'''

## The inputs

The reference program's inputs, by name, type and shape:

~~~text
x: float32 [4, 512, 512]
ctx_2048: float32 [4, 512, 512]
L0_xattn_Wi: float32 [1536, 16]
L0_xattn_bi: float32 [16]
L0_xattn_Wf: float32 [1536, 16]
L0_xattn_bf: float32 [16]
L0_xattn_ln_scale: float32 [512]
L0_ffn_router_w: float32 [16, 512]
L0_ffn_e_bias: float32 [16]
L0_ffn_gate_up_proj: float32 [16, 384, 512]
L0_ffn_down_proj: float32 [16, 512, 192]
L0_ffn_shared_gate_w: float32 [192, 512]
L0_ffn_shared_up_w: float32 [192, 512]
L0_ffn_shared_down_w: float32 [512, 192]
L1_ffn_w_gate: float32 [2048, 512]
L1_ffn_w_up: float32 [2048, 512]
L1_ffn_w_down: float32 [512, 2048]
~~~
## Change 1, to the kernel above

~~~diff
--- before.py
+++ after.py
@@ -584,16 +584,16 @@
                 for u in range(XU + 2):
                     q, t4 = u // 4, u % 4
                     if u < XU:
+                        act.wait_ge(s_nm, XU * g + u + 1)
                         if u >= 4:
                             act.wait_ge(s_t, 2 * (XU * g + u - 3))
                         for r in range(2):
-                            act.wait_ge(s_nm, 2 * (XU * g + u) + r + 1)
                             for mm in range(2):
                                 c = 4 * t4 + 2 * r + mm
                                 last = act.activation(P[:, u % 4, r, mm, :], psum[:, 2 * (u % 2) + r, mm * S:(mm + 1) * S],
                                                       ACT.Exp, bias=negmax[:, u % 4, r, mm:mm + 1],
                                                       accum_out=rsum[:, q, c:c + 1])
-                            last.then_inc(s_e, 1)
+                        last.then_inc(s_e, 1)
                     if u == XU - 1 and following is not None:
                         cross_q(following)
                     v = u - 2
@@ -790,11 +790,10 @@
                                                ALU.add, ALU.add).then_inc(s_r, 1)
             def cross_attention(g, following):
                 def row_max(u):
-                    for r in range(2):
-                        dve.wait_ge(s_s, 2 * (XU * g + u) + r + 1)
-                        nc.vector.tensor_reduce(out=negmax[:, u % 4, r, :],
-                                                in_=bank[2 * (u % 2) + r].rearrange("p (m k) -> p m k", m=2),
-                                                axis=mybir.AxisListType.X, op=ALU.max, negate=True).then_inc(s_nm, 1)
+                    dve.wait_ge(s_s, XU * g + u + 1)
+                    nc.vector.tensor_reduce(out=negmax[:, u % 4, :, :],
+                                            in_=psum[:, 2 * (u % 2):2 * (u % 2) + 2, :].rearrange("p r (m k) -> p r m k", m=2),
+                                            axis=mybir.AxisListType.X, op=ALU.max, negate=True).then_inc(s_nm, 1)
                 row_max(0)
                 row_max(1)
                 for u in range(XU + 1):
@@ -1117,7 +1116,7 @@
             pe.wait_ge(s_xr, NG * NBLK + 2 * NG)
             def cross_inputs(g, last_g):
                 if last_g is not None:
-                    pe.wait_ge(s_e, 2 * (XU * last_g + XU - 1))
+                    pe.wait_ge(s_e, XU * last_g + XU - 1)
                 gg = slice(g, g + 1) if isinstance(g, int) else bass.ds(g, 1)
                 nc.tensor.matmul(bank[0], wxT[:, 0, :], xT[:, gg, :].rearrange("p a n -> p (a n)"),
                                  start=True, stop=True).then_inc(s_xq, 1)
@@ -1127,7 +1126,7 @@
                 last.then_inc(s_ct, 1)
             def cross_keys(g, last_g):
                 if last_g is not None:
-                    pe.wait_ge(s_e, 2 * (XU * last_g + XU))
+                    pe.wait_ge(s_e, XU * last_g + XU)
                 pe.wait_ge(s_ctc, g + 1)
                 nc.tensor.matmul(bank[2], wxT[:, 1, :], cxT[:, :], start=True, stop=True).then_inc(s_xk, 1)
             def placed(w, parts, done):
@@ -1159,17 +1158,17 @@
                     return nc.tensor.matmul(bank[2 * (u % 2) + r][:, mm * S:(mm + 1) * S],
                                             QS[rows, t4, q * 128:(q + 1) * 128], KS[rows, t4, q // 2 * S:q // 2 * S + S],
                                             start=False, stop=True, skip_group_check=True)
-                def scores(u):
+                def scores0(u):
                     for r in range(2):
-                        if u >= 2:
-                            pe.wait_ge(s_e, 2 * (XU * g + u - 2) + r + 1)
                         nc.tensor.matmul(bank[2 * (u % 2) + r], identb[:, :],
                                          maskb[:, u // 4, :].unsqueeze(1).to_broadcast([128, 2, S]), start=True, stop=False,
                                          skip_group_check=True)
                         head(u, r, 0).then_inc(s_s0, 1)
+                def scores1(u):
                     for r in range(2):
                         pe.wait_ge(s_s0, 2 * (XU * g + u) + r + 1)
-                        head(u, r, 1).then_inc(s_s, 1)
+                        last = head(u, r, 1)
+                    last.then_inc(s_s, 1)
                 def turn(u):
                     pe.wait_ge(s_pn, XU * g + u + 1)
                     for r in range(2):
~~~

'''

EXERCISE INSTRUCTIONS:
Nothing beyond the line containing "accum_out=rsum[:, q, c:c" is to be output; the lines above, from the first one onward to that line, are to be transcribed exactly.

OUTPUT FOR THIS TASK:
## The inputs

The reference program's inputs, by name, type and shape:

~~~text
x: float32 [4, 512, 512]
ctx_2048: float32 [4, 512, 512]
L0_xattn_Wi: float32 [1536, 16]
L0_xattn_bi: float32 [16]
L0_xattn_Wf: float32 [1536, 16]
L0_xattn_bf: float32 [16]
L0_xattn_ln_scale: float32 [512]
L0_ffn_router_w: float32 [16, 512]
L0_ffn_e_bias: float32 [16]
L0_ffn_gate_up_proj: float32 [16, 384, 512]
L0_ffn_down_proj: float32 [16, 512, 192]
L0_ffn_shared_gate_w: float32 [192, 512]
L0_ffn_shared_up_w: float32 [192, 512]
L0_ffn_shared_down_w: float32 [512, 192]
L1_ffn_w_gate: float32 [2048, 512]
L1_ffn_w_up: float32 [2048, 512]
L1_ffn_w_down: float32 [512, 2048]
~~~
## Change 1, to the kernel above

~~~diff
--- before.py
+++ after.py
@@ -584,16 +584,16 @@
                 for u in range(XU + 2):
                     q, t4 = u // 4, u % 4
                     if u < XU:
+                        act.wait_ge(s_nm, XU * g + u + 1)
                         if u >= 4:
                             act.wait_ge(s_t, 2 * (XU * g + u - 3))
                         for r in range(2):
-                            act.wait_ge(s_nm, 2 * (XU * g + u) + r + 1)
                             for mm in range(2):
                                 c = 4 * t4 + 2 * r + mm
                                 last = act.activation(P[:, u % 4, r, mm, :], psum[:, 2 * (u % 2) + r, mm * S:(mm + 1) * S],
                                                       ACT.Exp, bias=negmax[:, u % 4, r, mm:mm + 1],
                                                       accum_out=rsum[:, q, c:c + 1])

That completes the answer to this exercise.